## YOUR TASK
Copy exactly the lines from the first line of the records below through the line containing "L1_ffn_sw13: float32 [704, 256]", including both, and nothing else.

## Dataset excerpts
--------
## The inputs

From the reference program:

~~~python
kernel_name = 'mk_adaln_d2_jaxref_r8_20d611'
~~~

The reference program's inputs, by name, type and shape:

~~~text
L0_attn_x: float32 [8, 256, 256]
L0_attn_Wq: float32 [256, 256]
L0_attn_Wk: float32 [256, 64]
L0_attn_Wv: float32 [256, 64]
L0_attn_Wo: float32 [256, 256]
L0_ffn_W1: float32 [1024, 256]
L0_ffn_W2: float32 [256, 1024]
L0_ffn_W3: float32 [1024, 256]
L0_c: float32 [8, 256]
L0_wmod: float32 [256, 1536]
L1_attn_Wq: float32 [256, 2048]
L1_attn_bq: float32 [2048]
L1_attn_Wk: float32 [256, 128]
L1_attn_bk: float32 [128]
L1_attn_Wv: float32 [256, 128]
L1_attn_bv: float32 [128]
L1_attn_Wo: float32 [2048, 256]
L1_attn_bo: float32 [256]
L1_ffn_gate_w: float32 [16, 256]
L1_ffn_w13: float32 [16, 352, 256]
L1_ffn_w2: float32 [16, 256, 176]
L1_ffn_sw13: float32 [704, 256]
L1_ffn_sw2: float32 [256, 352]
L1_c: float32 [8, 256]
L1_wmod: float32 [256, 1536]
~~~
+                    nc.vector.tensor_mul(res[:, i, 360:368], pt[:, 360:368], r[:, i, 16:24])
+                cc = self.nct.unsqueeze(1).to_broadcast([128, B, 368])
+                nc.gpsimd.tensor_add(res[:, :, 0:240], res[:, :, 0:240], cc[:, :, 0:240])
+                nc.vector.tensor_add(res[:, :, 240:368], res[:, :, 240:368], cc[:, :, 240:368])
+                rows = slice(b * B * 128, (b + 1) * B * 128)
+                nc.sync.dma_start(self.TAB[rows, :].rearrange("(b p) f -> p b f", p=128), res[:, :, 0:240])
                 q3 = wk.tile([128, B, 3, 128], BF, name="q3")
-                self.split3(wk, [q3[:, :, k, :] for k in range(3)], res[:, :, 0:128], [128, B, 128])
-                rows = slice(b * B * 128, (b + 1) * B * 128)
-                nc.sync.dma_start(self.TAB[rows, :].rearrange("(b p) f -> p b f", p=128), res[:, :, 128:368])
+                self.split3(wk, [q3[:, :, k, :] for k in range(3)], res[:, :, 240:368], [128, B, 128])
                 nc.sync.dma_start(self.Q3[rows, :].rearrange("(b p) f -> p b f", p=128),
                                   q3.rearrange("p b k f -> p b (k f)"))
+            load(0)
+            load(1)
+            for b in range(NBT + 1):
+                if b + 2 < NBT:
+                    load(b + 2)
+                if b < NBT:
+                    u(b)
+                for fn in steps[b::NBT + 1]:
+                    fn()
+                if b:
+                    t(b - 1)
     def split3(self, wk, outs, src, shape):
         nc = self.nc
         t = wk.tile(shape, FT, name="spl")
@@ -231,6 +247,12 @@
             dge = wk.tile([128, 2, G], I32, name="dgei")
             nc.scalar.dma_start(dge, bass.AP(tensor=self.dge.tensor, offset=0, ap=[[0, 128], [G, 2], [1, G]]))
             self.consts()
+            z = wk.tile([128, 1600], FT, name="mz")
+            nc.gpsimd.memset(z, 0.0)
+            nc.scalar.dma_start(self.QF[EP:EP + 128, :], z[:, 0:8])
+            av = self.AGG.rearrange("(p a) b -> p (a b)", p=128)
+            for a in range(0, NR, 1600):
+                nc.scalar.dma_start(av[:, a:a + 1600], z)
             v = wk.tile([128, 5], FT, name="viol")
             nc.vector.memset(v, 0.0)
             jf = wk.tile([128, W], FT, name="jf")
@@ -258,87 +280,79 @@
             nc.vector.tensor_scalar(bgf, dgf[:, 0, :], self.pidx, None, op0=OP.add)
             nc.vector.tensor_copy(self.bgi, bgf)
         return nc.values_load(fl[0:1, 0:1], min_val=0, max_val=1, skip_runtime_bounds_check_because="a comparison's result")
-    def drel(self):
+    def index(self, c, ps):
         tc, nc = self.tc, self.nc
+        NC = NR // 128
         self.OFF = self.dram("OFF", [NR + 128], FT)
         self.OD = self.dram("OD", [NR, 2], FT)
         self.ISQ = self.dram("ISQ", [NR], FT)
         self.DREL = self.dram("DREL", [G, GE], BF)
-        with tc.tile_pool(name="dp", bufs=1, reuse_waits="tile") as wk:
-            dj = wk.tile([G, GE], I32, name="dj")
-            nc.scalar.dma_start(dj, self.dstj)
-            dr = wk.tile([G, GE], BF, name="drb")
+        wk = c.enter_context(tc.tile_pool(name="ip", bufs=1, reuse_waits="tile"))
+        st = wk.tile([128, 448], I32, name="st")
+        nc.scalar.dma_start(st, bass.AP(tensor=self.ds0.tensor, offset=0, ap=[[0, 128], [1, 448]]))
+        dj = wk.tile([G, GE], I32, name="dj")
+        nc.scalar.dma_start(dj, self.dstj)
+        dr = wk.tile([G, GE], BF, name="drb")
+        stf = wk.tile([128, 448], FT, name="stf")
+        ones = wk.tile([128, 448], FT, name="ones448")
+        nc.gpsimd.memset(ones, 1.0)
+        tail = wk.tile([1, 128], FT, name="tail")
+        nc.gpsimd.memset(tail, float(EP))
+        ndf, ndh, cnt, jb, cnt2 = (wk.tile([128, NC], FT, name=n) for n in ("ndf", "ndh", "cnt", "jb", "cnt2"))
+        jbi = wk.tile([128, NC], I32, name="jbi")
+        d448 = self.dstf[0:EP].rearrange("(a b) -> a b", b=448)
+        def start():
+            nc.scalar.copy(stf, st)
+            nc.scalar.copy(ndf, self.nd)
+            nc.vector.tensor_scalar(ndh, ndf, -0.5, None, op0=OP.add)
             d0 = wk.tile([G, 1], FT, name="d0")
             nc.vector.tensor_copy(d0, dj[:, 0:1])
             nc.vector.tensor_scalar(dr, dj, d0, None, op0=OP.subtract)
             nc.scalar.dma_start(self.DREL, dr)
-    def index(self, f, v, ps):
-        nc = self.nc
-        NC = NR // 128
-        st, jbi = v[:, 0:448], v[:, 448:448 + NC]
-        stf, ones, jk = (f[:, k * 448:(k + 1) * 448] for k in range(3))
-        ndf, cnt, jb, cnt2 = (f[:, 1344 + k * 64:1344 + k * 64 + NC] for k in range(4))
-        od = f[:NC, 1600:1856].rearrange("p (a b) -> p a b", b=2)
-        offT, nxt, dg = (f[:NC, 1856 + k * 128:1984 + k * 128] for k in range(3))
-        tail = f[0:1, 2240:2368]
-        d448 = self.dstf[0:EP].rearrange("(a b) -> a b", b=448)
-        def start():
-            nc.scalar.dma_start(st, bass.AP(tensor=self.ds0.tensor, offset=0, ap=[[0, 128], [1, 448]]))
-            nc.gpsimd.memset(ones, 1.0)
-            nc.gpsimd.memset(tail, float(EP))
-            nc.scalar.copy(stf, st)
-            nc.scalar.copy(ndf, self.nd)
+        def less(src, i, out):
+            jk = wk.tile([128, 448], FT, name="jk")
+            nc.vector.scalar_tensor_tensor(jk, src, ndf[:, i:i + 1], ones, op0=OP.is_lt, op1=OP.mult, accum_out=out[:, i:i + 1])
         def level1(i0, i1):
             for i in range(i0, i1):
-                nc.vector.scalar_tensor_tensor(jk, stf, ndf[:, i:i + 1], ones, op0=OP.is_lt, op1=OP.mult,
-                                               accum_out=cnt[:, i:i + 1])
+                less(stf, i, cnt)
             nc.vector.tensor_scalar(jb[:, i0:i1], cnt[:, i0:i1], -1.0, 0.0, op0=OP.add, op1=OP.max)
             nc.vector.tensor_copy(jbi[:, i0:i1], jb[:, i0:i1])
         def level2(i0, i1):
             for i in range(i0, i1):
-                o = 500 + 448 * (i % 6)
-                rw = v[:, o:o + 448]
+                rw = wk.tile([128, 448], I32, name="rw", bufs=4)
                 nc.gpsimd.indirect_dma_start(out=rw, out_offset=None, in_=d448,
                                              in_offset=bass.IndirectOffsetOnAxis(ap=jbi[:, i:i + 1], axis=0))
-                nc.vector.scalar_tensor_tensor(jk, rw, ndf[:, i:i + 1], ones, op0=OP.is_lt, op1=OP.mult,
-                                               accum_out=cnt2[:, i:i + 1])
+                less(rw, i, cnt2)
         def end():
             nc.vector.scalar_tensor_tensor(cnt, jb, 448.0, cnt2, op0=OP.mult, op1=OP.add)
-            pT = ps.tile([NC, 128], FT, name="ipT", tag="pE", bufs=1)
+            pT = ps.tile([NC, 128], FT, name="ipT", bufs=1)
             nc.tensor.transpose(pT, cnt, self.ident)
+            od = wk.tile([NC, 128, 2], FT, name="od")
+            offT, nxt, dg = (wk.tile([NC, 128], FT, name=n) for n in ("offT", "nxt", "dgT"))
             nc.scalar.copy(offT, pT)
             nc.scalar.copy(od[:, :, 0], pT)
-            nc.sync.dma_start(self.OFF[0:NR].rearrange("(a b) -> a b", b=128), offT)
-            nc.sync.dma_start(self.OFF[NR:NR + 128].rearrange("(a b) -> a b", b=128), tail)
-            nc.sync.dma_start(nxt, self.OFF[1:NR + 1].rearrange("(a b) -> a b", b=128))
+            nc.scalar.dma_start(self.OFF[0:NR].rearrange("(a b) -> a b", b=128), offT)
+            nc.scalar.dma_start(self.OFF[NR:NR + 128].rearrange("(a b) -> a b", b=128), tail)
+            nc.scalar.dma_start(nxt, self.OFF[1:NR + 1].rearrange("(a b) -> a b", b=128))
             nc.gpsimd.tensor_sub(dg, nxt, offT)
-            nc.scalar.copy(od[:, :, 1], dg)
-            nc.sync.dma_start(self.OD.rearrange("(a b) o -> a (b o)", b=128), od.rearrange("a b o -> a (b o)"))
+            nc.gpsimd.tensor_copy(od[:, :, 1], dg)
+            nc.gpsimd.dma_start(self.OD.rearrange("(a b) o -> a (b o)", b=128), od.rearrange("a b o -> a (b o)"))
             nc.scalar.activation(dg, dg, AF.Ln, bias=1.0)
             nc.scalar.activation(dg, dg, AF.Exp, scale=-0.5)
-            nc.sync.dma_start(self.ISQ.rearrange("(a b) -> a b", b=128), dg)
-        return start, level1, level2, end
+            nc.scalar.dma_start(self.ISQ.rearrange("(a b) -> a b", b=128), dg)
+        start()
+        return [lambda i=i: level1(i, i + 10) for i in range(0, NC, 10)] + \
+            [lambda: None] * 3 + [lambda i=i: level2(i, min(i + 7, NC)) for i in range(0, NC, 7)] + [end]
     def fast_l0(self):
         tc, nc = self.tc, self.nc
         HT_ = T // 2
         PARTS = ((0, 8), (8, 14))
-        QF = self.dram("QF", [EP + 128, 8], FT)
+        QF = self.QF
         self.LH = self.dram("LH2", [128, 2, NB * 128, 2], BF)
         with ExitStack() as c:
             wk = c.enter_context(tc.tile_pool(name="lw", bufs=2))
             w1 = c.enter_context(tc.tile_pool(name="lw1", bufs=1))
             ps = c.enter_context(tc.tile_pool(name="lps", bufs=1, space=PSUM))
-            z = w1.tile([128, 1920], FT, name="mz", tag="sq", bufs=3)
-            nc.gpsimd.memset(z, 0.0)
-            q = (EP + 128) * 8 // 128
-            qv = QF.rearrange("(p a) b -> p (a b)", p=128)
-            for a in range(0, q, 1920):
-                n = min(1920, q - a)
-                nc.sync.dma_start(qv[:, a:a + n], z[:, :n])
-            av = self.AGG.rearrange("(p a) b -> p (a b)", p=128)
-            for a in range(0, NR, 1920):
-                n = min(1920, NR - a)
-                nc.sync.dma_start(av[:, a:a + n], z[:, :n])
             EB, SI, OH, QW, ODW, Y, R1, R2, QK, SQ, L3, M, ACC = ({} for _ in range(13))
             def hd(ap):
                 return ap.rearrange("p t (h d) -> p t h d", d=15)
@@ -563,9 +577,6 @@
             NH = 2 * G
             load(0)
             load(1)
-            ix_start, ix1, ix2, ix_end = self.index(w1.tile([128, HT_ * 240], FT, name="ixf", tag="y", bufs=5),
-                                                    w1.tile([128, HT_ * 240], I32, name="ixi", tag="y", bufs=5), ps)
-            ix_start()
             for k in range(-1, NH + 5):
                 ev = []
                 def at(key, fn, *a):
--------
## RESULT OF THIS TASK
## The inputs

From the reference program:

~~~python
kernel_name = 'mk_adaln_d2_jaxref_r8_20d611'
~~~

The reference program's inputs, by name, type and shape:

~~~text
L0_attn_x: float32 [8, 256, 256]
L0_attn_Wq: float32 [256, 256]
L0_attn_Wk: float32 [256, 64]
L0_attn_Wv: float32 [256, 64]
L0_attn_Wo: float32 [256, 256]
L0_ffn_W1: float32 [1024, 256]
L0_ffn_W2: float32 [256, 1024]
L0_ffn_W3: float32 [1024, 256]
L0_c: float32 [8, 256]
L0_wmod: float32 [256, 1536]
L1_attn_Wq: float32 [256, 2048]
L1_attn_bq: float32 [2048]
L1_attn_Wk: float32 [256, 128]
L1_attn_bk: float32 [128]
L1_attn_Wv: float32 [256, 128]
L1_attn_bv: float32 [128]
L1_attn_Wo: float32 [2048, 256]
L1_attn_bo: float32 [256]
L1_ffn_gate_w: float32 [16, 256]
L1_ffn_w13: float32 [16, 352, 256]
L1_ffn_w2: float32 [16, 256, 176]
L1_ffn_sw13: float32 [704, 256]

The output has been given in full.